Andere Zeiten, andere Sitten

Inhalt einer Finnischen Babybox
  Babykleidung, Windeln, Bettlaken: Die Babybox enthält alles Nötige für ein Neugeborenes. Bild: zVg/ Finnish Baby Box

Der Inhalt der Box hat sich über die Jahre stark verändert: In den 30er- und 40er-Jahren enthielt sie Stoff, denn damals nähten viele Mütter die Babykleider selbst. Während des zweiten Weltkrieges jedoch hatte das Verteidigungsministerium einen erhöhten Bedarf an Baumwolle, deshalb wurde ein Teil des Materials durch Bettwäsche aus Papier und Wickeltücher ersetzt. 1968 fanden Eltern das erste Mal einen Schlafsack in der Babybox und ein Jahr später folgten wegwerfbare Windeln.

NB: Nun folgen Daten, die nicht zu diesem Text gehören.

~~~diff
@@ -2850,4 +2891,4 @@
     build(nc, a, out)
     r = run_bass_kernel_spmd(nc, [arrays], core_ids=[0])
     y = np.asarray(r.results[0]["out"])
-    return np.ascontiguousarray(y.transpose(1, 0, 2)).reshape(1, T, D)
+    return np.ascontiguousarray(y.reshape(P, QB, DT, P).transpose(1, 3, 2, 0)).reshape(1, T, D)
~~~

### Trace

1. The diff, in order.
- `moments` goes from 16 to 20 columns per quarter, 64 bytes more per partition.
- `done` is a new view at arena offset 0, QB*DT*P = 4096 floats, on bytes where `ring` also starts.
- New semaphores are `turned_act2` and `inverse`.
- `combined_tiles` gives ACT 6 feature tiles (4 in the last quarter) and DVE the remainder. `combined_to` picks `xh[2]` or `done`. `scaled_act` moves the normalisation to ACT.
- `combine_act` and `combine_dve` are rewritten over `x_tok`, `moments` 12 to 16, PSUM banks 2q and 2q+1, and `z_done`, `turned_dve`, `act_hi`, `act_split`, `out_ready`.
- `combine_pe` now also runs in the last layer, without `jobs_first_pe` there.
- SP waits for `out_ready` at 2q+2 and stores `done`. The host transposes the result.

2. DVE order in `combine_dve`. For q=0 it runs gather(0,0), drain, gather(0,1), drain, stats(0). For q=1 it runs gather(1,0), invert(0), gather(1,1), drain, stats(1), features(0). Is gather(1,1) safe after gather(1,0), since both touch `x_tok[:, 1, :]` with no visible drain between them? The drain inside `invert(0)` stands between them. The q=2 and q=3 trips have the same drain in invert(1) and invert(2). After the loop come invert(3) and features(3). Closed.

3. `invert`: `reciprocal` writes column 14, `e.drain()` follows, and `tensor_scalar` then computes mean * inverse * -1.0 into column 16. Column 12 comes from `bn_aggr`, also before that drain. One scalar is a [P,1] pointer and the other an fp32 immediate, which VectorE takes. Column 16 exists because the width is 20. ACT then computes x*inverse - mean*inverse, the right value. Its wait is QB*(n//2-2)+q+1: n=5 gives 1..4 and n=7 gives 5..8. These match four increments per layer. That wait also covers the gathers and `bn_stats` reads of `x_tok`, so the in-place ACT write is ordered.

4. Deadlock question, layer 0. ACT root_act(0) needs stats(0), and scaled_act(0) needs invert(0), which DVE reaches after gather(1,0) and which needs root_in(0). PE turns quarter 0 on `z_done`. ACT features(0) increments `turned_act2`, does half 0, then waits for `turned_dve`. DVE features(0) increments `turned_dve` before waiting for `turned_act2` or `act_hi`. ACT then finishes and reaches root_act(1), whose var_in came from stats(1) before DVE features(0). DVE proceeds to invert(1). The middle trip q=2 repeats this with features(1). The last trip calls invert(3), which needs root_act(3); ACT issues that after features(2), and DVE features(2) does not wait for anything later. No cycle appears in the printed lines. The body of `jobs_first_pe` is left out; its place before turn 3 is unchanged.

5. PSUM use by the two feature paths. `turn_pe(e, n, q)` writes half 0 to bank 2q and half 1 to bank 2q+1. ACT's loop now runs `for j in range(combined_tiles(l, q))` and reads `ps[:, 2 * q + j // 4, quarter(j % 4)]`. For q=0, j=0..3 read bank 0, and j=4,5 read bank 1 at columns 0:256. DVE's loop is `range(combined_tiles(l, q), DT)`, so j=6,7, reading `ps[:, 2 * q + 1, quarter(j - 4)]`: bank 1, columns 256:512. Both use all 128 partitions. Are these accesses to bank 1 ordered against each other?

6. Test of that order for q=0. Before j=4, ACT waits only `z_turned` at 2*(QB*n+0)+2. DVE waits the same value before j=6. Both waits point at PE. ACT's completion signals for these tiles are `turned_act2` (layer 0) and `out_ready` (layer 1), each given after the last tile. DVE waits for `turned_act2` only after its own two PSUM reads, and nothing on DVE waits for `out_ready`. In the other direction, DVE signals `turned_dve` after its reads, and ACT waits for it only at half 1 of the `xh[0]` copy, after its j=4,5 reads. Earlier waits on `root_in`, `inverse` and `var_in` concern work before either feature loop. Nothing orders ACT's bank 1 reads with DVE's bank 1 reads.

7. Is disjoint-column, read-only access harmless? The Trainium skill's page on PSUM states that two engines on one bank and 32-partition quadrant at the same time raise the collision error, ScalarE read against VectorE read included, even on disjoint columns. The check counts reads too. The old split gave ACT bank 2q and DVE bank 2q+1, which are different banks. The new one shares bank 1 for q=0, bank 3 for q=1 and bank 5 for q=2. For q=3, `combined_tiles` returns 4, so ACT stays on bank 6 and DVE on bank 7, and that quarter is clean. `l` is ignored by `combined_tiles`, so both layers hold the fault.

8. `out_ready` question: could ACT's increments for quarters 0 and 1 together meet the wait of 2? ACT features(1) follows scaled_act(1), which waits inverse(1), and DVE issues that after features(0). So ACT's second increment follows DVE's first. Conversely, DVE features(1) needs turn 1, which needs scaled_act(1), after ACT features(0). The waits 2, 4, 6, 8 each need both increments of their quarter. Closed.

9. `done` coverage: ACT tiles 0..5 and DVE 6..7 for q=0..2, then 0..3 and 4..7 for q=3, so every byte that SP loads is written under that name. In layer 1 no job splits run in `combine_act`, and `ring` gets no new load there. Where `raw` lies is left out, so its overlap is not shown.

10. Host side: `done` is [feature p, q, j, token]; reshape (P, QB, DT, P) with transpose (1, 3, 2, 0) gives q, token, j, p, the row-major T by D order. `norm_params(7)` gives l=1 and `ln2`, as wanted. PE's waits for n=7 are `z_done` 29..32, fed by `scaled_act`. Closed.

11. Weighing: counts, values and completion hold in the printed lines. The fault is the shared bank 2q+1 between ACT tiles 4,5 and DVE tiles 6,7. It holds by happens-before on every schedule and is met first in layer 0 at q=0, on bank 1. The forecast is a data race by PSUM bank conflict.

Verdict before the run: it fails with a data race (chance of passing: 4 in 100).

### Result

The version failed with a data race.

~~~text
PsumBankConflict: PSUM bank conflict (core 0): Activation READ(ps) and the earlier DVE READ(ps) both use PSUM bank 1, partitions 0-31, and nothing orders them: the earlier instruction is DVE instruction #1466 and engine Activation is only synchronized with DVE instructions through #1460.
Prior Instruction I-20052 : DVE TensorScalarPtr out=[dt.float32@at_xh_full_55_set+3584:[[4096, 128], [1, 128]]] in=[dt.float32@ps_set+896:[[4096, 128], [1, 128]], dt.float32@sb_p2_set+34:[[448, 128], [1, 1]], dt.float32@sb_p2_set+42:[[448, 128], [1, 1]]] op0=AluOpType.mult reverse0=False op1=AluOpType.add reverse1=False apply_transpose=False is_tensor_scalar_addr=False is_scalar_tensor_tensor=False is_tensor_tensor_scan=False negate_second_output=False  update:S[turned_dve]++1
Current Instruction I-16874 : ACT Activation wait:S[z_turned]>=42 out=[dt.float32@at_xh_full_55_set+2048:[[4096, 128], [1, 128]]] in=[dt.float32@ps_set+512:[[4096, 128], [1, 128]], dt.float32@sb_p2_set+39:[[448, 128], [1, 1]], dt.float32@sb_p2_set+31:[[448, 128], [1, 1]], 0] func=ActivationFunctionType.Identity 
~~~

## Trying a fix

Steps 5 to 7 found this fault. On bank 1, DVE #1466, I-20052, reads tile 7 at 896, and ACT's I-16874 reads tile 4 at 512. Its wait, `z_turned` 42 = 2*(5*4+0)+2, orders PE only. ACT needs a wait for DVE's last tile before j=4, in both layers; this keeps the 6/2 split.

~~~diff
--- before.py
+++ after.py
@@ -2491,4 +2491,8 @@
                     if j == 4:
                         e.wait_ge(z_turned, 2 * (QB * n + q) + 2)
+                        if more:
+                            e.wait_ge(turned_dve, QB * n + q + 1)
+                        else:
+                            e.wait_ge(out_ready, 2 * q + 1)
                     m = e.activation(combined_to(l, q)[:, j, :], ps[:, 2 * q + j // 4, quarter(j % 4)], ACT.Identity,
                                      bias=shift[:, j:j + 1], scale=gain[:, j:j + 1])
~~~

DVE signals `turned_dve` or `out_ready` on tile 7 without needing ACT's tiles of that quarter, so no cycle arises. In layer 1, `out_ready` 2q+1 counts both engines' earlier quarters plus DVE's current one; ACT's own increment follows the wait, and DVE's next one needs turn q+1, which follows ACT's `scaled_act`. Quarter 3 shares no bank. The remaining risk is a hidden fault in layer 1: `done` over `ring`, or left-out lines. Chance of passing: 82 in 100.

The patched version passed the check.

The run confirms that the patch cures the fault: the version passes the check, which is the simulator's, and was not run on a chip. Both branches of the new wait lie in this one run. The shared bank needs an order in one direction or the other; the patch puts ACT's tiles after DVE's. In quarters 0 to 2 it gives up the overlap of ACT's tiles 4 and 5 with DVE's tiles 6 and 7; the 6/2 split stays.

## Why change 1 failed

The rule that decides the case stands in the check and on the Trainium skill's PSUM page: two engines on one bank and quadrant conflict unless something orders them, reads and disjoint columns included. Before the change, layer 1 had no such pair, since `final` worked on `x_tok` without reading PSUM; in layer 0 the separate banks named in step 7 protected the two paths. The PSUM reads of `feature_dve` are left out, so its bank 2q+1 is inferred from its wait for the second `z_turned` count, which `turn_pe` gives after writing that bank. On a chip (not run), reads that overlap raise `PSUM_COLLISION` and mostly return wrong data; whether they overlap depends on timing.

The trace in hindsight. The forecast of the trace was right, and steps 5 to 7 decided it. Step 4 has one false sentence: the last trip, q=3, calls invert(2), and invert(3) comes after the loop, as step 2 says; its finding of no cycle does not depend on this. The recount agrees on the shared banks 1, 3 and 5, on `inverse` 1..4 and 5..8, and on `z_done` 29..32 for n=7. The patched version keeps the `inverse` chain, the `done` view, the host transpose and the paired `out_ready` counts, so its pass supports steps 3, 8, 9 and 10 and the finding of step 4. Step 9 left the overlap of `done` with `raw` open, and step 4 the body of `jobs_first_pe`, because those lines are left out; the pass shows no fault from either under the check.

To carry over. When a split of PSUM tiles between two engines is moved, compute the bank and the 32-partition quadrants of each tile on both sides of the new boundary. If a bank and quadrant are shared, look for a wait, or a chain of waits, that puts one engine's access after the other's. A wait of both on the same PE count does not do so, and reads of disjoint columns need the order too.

Diese wurden aber aus Umweltgründen um die Jahrhundertwende wieder durch Stoffwindeln ersetzt.

Wie Panu Paluma weiter sagt, wollte der Finnische Staat Mütter vermehrt zum Stillen bringen und entfernte deshalb ab einem gewissen Zeitpunkt Babyflaschen und Nuggis aus der Box. Die Aktion war erfolgreich und erhöhte die Stillrate bei Müttern. Auch das Beilegen eines Bilderbuches habe einen positiven Effekt gehabt, da es den  Kindern einen erleichterten Zugang zu Büchern verschaffe und sie in späteren Jahren vermehrt zum Lesen anrege.

Die Box ist aus der finnischen Kultur nicht mehr wegzudenken und ist für viele ein Symbol der Gleichberechtigung und der Wertschätzung von Kindern geworden.